» What the task requires
Look through the records below, count the lines with the word "axis", and reply with only the number.

(Data excerpts)
Content starts
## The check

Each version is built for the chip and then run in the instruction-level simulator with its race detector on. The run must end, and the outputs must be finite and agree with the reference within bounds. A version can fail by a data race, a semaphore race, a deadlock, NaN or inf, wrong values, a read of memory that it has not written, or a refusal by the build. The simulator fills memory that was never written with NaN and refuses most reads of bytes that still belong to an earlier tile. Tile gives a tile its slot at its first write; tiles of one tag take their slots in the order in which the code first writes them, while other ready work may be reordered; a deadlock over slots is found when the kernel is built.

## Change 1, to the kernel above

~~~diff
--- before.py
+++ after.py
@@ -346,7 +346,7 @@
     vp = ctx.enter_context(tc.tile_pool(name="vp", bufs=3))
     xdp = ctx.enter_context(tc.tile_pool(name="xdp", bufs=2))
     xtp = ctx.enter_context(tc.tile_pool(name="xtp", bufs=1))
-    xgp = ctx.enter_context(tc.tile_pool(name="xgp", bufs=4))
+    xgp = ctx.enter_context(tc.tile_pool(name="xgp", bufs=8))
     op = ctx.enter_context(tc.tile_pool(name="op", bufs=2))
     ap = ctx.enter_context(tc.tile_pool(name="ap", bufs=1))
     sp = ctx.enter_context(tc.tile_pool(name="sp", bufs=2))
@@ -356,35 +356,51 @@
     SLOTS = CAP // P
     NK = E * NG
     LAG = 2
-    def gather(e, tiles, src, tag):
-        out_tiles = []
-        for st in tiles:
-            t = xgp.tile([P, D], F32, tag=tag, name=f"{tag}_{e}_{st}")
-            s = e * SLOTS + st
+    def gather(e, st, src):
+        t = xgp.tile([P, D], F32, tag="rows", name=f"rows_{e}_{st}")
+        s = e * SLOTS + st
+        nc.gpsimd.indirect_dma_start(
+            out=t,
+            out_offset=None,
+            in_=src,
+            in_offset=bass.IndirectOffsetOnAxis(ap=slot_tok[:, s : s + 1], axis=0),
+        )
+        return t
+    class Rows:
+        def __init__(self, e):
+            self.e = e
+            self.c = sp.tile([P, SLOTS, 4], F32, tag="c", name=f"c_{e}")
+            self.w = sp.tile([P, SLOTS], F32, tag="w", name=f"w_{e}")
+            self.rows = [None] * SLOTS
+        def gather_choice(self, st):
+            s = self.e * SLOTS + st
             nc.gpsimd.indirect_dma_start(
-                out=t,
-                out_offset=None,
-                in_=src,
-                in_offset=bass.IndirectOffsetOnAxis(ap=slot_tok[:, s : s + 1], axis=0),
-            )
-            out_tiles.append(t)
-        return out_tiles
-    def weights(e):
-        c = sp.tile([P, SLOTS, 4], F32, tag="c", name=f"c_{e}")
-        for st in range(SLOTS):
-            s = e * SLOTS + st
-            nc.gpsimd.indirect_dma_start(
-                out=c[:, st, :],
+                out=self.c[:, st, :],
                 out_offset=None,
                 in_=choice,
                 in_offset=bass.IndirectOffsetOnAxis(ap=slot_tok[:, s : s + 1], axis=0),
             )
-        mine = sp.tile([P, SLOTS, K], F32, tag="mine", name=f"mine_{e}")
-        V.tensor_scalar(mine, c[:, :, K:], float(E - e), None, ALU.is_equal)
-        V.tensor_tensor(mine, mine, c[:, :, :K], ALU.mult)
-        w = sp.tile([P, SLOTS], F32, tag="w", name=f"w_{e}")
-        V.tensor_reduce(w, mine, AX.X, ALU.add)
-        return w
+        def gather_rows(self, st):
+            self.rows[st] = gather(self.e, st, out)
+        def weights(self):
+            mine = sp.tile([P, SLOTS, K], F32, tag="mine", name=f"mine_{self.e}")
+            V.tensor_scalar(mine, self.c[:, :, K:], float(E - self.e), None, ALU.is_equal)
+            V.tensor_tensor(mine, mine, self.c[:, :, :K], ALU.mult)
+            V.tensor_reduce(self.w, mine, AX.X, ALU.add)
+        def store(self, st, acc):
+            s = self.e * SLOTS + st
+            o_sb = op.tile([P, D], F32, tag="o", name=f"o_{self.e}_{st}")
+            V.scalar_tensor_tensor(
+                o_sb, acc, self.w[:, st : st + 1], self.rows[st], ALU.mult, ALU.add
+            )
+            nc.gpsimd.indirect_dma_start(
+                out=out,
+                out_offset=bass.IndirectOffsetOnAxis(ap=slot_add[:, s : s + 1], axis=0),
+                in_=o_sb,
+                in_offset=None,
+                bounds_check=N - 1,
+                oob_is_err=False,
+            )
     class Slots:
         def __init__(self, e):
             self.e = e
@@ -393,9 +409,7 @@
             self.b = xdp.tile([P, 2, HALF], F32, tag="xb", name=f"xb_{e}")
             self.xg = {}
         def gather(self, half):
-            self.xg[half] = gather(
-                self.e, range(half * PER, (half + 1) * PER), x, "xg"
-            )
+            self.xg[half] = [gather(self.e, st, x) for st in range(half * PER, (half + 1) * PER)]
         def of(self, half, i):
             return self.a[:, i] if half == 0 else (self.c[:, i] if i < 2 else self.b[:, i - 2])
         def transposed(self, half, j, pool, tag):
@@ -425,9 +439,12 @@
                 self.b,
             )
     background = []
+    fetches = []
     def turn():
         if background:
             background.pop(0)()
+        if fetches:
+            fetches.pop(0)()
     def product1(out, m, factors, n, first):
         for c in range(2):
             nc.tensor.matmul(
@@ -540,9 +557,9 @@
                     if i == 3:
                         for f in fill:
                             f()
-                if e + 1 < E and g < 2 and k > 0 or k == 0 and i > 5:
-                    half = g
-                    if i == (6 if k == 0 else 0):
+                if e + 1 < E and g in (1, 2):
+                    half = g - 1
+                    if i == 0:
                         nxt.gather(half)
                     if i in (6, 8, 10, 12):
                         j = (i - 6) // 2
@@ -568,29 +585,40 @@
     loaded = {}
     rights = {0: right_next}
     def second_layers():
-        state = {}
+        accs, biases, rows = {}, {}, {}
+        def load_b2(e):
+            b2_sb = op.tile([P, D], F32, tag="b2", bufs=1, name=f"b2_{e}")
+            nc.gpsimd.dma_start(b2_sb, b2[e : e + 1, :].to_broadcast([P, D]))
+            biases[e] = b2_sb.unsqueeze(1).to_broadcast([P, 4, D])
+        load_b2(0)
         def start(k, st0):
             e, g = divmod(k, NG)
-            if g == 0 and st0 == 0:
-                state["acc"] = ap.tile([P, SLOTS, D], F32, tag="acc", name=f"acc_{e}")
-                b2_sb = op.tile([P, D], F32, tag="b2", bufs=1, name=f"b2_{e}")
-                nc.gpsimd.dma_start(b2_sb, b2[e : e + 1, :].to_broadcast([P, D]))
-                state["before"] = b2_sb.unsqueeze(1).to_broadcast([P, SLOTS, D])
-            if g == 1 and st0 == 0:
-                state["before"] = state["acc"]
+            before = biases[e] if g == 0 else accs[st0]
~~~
Content ends
» Expected answer
4